Обрывки бумаги, разговор, который я невольно услышала, — я всё сразу поняла. Спенсер содержала публичный дом, а детектив был её любовником. Я побежала на второй этаж с единственной мыслью в голове: убраться из этого дома. Сбегая вниз со своим чемоданом, я увидела у подножия лестницы миссис Спенсер: она едва стояла на ногах, руки нервно вцепились в поручень. Я поняла, что не могу оставить её в таком состоянии, всё же я отвечала перед доктором Хоффманом, которого обязана дождаться. Я отвела миссис Спенсер в комнату и уложила её в постель.
Она разразилась истерическими рыданиями, умоляя меня не уходить и уверяя, что я больше никогда не увижу этого мужчину, она даже уберёт его портрет. Она призналась, что является хозяйкой борделя. «Я боялась, что ты об этом узнаешь, — сказала она, — но я думала, что Эмма Гольдман, анархистка, не осудит меня за то, что я всего лишь винтик системы, которая придумана не мной». Она утверждала, что проституцию создала не она, и, поскольку бордели уже существуют, не важно, кто ими «заправляет». Если не она, то найдутся другие. Она не считала, что содержать девушек — это хуже, чем платить им гроши на фабриках; по крайней мере она всегда была с ними добра. Я сама могу у них спросить, если хочу. Она говорила без умолку, исступлённо рыдая. Я осталась.
На меня не подействовали «оправдания» миссис Спенсер. Я знала, что все прикрываются одними и теми же отговорками, делая злые дела: полицейский и судья, солдат и генерал — все, кто живёт за счёт труда и использования других людей. Однако я считала, что меня как медсестру не должна заботить определённая профессия или работа моих пациентов. Мне нужно было следить за их физическим состоянием. Кроме того, я была не только сестрой, но и анархисткой, которой было известно о социальных факторах, стоящих за действиями человека. Собственно, даже в большей степени поэтому, чем из-за того, что я являлась медсестрой, я не могла отказать в своих услугах.

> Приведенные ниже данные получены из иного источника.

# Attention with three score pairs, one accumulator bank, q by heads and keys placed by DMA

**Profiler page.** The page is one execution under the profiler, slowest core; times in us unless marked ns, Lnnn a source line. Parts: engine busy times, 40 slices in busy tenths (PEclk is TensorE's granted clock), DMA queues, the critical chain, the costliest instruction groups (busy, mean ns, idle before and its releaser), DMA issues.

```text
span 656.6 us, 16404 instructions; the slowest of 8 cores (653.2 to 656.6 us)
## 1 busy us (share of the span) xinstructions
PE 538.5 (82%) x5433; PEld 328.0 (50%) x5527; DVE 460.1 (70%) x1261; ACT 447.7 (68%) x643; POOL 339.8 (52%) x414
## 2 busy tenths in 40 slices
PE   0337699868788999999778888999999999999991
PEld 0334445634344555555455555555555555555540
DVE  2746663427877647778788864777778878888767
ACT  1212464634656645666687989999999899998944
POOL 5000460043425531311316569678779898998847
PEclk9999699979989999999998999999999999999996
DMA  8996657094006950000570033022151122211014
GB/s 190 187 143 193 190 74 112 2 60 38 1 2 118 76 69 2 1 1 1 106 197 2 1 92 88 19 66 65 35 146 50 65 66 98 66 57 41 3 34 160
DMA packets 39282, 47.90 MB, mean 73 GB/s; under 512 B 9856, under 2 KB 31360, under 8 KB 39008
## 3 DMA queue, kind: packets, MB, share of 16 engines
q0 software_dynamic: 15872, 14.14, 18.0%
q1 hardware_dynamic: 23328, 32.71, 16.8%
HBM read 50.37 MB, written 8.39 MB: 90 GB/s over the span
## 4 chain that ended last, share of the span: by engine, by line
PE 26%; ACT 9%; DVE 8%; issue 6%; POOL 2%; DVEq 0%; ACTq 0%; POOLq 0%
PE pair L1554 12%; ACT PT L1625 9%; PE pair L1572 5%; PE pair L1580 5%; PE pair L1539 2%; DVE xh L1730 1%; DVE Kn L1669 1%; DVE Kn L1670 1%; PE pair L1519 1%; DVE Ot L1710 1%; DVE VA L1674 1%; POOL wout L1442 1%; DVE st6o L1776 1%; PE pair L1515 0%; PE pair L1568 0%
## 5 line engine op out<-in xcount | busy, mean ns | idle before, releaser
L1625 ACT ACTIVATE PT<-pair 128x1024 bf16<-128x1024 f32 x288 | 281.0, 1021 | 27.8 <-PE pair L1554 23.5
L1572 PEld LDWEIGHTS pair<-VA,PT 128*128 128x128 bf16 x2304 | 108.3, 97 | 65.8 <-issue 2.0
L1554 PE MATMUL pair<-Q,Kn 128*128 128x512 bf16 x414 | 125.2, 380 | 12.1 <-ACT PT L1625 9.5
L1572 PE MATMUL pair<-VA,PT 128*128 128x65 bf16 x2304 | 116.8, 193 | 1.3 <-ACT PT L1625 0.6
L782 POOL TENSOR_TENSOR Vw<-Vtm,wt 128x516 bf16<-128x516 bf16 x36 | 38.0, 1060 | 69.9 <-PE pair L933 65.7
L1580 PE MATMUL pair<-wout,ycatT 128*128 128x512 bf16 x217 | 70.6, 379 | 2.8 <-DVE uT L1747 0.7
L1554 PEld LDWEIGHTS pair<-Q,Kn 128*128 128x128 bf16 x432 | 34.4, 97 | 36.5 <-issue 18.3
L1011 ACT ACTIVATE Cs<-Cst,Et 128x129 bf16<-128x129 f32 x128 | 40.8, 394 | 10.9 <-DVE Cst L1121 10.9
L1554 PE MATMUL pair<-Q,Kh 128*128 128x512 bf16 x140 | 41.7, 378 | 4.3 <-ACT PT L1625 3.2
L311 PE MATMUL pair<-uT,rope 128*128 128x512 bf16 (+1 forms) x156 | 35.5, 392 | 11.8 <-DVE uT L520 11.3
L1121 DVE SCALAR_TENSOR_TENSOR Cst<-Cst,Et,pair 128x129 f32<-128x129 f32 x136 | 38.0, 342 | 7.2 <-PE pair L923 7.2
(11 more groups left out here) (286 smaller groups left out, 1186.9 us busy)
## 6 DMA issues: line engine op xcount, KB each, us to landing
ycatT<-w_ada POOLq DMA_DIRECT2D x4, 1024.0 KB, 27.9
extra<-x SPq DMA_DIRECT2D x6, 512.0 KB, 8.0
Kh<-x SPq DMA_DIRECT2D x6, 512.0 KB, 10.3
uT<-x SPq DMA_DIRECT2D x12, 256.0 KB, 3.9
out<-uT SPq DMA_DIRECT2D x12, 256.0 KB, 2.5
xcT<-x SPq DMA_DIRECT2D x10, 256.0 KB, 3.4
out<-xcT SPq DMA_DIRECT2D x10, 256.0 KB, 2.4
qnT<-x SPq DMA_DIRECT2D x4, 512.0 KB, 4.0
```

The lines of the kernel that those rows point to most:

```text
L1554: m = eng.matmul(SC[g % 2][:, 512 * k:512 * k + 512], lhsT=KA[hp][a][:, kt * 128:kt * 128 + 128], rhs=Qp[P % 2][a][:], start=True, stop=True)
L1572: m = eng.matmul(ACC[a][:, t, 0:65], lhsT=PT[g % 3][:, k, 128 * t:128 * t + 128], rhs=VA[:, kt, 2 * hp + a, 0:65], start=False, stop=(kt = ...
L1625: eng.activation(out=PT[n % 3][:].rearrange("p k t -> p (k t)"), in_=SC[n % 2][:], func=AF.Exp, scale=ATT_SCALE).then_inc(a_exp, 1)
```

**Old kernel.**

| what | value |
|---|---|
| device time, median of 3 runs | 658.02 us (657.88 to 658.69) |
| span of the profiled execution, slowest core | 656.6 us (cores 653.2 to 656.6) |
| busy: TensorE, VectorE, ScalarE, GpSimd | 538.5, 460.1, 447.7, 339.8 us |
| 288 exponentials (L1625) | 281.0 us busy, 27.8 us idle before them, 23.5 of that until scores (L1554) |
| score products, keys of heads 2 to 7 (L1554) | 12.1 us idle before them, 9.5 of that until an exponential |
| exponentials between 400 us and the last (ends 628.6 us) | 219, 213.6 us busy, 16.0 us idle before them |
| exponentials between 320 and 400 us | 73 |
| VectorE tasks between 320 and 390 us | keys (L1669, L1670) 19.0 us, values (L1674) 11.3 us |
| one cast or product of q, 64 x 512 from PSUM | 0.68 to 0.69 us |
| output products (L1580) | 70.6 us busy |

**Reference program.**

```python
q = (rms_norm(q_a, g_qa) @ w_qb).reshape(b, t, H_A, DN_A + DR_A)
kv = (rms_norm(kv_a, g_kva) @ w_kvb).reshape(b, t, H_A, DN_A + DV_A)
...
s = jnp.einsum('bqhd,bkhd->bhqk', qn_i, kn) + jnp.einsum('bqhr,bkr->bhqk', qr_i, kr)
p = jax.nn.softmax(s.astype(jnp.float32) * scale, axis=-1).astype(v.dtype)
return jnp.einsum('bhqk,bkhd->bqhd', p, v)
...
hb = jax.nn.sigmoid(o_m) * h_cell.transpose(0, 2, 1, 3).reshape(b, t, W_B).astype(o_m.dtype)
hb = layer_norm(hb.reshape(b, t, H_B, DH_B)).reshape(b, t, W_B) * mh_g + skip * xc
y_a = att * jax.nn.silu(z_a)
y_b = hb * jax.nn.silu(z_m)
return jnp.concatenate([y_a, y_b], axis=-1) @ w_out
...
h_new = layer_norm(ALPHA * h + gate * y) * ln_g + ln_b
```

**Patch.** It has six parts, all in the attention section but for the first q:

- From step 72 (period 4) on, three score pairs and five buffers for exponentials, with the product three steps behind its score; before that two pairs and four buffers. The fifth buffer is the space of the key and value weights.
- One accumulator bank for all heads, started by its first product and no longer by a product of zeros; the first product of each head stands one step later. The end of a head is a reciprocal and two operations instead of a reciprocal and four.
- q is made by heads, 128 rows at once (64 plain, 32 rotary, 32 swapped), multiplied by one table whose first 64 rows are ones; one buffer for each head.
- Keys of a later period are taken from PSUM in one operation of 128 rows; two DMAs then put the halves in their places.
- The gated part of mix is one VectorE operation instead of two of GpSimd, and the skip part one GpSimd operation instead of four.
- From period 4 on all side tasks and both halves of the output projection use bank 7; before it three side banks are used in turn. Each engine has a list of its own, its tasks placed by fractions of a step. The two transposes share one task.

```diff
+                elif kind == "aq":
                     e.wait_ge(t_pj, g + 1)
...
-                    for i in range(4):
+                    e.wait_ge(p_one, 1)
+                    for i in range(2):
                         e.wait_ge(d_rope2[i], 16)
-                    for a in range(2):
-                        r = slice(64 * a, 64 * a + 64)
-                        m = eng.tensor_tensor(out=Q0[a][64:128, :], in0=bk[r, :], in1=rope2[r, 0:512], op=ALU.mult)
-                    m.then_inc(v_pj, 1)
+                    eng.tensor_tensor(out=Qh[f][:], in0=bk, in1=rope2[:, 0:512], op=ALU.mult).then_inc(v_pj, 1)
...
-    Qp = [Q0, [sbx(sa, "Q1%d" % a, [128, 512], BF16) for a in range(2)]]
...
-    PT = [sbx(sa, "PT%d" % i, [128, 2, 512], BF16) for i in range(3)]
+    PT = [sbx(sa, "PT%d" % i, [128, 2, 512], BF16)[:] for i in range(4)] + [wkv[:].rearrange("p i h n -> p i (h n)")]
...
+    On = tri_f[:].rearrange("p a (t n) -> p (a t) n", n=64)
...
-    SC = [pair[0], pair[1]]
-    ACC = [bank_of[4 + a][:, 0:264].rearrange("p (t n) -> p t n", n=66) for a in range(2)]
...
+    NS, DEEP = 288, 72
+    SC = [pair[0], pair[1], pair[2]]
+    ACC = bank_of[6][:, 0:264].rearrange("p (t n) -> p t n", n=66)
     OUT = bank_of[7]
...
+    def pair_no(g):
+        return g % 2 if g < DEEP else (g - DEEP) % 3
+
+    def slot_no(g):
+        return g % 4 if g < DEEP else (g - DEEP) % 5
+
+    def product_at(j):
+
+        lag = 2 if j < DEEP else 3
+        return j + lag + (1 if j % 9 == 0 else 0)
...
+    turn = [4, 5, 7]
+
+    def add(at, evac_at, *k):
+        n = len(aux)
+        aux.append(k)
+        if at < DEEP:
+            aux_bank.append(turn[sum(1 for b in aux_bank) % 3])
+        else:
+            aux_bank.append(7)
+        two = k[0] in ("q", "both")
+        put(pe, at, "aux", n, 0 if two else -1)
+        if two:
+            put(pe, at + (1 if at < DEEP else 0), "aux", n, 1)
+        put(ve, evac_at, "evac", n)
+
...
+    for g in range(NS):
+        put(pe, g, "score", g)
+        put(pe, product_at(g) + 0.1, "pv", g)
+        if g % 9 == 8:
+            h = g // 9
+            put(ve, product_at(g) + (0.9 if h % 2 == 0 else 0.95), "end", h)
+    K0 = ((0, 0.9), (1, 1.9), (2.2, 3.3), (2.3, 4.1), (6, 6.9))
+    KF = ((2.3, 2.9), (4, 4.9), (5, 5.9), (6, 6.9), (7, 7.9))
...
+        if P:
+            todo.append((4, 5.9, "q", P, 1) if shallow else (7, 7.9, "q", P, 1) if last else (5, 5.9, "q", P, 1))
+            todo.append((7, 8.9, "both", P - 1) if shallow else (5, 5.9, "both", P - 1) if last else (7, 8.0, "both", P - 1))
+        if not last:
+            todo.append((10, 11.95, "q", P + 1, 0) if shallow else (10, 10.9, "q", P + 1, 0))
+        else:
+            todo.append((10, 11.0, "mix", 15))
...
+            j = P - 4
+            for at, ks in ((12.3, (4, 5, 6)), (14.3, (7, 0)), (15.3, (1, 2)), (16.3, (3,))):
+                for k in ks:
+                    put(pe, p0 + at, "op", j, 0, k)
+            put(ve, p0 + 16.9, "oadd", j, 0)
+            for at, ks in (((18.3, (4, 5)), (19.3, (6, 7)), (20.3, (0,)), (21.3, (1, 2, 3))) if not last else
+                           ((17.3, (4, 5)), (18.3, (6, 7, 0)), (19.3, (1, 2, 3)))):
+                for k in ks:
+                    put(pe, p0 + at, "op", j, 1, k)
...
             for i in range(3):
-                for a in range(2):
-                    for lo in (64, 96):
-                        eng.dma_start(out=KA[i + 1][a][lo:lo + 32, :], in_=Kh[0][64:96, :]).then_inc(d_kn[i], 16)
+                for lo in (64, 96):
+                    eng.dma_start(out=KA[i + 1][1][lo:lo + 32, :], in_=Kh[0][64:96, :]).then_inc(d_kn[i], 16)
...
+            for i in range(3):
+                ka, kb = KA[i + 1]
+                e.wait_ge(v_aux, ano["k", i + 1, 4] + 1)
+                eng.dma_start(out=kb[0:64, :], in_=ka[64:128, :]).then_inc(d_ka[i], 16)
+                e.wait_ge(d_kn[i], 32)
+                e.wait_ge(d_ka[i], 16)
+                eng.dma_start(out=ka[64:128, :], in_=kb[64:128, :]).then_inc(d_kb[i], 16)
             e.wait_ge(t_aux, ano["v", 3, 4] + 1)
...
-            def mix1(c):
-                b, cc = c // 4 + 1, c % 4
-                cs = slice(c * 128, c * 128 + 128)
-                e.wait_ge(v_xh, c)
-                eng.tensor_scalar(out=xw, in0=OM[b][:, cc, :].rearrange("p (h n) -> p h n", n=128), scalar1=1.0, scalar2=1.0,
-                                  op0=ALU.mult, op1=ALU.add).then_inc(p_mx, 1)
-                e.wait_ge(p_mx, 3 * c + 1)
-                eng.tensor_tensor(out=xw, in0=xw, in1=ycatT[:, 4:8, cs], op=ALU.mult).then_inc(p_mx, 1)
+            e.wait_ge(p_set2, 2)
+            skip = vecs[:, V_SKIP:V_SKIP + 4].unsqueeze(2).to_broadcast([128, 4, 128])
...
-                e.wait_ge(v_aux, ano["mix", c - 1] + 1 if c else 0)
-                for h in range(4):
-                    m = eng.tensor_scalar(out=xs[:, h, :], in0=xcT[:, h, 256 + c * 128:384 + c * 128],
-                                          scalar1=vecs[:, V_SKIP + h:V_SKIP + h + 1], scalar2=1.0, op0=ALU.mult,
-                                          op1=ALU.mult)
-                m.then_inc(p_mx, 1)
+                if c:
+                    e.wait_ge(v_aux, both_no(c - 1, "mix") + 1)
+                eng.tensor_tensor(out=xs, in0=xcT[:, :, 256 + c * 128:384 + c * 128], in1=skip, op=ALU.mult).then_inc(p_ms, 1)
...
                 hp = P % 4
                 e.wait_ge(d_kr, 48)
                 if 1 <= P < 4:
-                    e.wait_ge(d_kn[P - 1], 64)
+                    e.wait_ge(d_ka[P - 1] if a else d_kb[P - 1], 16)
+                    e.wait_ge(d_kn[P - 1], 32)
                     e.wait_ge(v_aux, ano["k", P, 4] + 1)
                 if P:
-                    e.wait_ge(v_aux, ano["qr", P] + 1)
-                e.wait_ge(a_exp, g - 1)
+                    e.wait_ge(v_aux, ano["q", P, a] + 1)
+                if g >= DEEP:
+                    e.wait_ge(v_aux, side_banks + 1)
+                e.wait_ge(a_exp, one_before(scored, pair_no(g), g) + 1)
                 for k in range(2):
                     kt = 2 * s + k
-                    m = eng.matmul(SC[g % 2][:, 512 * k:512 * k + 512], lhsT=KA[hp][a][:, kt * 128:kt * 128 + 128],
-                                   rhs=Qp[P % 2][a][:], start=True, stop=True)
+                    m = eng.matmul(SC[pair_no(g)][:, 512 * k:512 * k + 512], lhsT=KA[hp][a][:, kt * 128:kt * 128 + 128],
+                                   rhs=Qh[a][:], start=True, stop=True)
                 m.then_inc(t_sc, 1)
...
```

Четыре месяца, проведённые с миссис Спенсер, подарили мне значительный опыт в изучении психологии. Она была необычным человеком, умным, наблюдательным и понимающим. Она знала жизнь и мужчин, всяких мужчин, из каждого социального сословия. Дом, который она содержала, был «высокого класса»: среди постоянных посетителей числились и виднейшие столпы общества: доктора, адвокаты, судьи и проповедники. Оказалось, что мужчина, которого девушки «ненавидели, как чуму», был не кто иной, как нью-йоркский юрист, известный в 90-х — тот самый, который убедил присяжных, что, если оставить Эмму Гольдман на свободе, это поставит под угрозу жизнь детей богатых и зальёт улицы Нью-Йорка кровью.
Действительно, миссис Спенсер знала мужчин, и, зная их, она испытывала к ним только презрение и ненависть. Снова и снова она говорила, что ни одна из её девушек не является такой же испорченной и напрочь лишённой человечности, как мужчины, которые их покупают. Когда «гость» жаловался, она всегда принимала сторону девушек. Она часто показывала, что умеет сострадать — и не только своим девушкам, со многими из которых я познакомилась и поговорила, — она была добра ко всем бродягам на улице. Она безмерно любила детей: подходила к какому-нибудь проказнику, не важно, насколько потрёпанным он выглядел, гладила его и давала деньги. Неоднократно я слышала, как она восклицала: «Если бы только у меня был ребёнок! Мой собственный ребёнок!»